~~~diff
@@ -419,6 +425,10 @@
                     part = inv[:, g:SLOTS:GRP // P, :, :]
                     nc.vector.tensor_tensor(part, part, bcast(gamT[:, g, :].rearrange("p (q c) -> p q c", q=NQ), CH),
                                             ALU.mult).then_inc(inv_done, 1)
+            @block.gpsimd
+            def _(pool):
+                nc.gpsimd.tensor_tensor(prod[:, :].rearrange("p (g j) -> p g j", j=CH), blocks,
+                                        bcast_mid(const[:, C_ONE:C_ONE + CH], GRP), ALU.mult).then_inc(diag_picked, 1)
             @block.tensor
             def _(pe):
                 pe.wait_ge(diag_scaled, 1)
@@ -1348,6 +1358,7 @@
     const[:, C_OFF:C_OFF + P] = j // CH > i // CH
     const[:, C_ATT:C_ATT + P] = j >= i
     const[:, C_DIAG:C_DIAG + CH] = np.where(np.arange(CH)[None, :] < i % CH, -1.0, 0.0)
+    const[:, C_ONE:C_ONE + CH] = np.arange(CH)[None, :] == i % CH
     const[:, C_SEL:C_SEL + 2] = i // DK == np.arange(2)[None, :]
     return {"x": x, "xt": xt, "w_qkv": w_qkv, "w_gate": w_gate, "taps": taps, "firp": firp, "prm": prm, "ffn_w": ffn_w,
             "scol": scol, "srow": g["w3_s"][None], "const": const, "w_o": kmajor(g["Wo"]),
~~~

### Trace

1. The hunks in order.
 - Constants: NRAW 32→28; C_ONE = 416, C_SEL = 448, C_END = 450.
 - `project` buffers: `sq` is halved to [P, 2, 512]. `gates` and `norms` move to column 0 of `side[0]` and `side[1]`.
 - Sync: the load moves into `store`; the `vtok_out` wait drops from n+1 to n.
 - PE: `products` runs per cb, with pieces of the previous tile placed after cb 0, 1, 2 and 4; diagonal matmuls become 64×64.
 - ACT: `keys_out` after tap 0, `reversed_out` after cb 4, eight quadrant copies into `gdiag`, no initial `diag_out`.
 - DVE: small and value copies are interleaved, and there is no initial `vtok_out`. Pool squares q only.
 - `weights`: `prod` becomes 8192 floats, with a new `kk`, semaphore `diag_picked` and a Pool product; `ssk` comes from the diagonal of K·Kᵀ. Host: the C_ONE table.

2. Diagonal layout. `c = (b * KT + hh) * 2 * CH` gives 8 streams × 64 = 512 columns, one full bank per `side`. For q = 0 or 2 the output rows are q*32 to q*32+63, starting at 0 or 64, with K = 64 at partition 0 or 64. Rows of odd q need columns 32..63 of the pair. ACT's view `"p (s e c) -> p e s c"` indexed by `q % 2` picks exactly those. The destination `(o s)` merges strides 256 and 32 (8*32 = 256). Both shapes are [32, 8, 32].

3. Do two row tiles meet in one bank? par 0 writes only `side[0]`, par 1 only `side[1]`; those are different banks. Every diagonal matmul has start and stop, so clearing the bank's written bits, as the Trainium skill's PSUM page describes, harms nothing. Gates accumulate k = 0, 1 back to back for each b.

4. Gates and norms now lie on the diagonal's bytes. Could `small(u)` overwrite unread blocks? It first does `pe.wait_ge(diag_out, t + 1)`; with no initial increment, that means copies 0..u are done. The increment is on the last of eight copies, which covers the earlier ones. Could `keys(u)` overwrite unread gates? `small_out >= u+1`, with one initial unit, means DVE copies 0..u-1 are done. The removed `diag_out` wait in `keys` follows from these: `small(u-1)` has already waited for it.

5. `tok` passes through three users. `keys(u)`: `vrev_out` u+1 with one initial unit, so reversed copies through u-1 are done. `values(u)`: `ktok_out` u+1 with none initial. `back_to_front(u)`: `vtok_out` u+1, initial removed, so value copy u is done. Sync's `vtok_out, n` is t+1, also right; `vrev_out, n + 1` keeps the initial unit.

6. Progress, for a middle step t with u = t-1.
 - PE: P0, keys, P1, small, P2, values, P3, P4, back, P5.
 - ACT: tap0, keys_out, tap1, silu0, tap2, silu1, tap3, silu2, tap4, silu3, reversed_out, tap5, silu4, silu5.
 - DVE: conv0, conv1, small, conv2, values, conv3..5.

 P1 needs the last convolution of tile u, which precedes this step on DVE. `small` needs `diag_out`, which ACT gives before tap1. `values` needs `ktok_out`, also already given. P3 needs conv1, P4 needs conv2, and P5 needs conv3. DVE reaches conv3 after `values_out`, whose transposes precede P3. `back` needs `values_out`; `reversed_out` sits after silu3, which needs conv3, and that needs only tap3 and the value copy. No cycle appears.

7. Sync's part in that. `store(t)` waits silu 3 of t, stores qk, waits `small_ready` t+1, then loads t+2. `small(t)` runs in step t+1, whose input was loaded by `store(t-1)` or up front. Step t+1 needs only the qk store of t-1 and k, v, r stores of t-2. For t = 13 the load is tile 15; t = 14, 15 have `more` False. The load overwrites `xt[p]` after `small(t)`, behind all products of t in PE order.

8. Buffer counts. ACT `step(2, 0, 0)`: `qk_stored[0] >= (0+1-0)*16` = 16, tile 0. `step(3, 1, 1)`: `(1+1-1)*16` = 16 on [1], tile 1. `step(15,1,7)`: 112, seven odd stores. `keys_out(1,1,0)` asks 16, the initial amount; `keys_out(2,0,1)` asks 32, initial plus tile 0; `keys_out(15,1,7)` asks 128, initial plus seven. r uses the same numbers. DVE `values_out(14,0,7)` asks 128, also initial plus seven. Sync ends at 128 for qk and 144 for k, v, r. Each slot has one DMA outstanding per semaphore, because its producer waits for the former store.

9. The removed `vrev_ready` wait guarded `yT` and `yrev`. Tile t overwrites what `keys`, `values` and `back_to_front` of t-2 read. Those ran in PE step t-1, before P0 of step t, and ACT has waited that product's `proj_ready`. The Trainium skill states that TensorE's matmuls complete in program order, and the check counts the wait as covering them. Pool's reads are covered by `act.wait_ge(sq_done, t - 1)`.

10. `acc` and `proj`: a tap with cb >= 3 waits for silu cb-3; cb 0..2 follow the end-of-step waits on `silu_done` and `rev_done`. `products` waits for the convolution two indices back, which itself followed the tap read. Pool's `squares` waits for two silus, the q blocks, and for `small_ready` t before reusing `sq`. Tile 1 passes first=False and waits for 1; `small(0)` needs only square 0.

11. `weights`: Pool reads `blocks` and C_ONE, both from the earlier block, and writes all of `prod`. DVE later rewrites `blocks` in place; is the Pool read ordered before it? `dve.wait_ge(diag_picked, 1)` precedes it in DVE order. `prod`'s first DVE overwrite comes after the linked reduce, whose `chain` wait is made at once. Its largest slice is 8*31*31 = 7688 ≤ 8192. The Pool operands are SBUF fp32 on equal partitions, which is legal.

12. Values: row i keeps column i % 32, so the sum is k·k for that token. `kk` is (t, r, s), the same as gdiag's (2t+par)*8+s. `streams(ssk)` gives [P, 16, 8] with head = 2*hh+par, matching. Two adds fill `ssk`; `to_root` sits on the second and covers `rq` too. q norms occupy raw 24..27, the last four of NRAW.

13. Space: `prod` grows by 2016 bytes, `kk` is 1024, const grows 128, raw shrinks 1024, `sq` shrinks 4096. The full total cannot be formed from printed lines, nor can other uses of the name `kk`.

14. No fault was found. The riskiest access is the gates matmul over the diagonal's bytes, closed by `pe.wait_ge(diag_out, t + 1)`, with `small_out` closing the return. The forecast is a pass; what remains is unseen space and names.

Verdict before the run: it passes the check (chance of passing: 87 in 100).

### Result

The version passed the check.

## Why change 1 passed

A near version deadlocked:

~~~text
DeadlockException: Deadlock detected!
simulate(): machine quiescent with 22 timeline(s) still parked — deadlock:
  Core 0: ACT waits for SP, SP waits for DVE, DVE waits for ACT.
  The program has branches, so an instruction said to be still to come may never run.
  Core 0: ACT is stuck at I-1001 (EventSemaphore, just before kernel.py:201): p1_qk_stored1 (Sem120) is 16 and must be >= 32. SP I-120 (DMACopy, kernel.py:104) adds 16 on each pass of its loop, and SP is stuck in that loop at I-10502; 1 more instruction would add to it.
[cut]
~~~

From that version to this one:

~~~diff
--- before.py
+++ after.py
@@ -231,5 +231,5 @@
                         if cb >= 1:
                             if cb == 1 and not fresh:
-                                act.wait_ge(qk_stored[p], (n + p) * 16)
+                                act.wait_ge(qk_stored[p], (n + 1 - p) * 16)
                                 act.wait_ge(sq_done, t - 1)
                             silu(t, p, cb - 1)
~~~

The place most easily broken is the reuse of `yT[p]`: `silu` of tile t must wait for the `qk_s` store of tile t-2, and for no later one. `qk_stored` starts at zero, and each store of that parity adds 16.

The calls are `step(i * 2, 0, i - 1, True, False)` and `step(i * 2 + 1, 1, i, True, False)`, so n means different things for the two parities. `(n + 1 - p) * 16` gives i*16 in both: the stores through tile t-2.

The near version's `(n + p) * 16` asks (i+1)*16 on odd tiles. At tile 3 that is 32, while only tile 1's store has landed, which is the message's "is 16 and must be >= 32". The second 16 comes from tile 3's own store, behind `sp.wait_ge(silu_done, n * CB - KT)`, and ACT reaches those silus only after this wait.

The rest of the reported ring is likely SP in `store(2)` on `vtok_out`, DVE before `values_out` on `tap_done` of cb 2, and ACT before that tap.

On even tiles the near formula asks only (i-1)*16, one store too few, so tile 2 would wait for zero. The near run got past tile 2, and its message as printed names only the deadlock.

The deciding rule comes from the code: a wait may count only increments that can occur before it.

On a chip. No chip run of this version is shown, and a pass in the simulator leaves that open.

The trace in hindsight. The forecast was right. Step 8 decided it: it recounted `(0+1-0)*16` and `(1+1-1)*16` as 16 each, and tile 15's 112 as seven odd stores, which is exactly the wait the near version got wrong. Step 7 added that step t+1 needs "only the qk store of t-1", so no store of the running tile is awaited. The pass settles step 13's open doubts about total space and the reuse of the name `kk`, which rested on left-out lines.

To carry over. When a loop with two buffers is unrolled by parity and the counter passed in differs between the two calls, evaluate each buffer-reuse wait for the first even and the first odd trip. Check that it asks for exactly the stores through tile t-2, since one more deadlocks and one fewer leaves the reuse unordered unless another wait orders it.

════════

--- Your goal ---
From the entries above, collect every line with the string "covers" in it.

--- Output below ---
4. Gates and norms now lie on the diagonal's bytes. Could `small(u)` overwrite unread blocks? It first does `pe.wait_ge(diag_out, t + 1)`; with no initial increment, that means copies 0..u are done. The increment is on the last of eight copies, which covers the earlier ones. Could `keys(u)` overwrite unread gates? `small_out >= u+1`, with one initial unit, means DVE copies 0..u-1 are done. The removed `diag_out` wait in `keys` follows from these: `small(u-1)` has already waited for it.
12. Values: row i keeps column i % 32, so the sum is k·k for that token. `kk` is (t, r, s), the same as gdiag's (2t+par)*8+s. `streams(ssk)` gives [P, 16, 8] with head = 2*hh+par, matching. Two adds fill `ssk`; `to_root` sits on the second and covers `rq` too. q norms occupy raw 24..27, the last four of NRAW.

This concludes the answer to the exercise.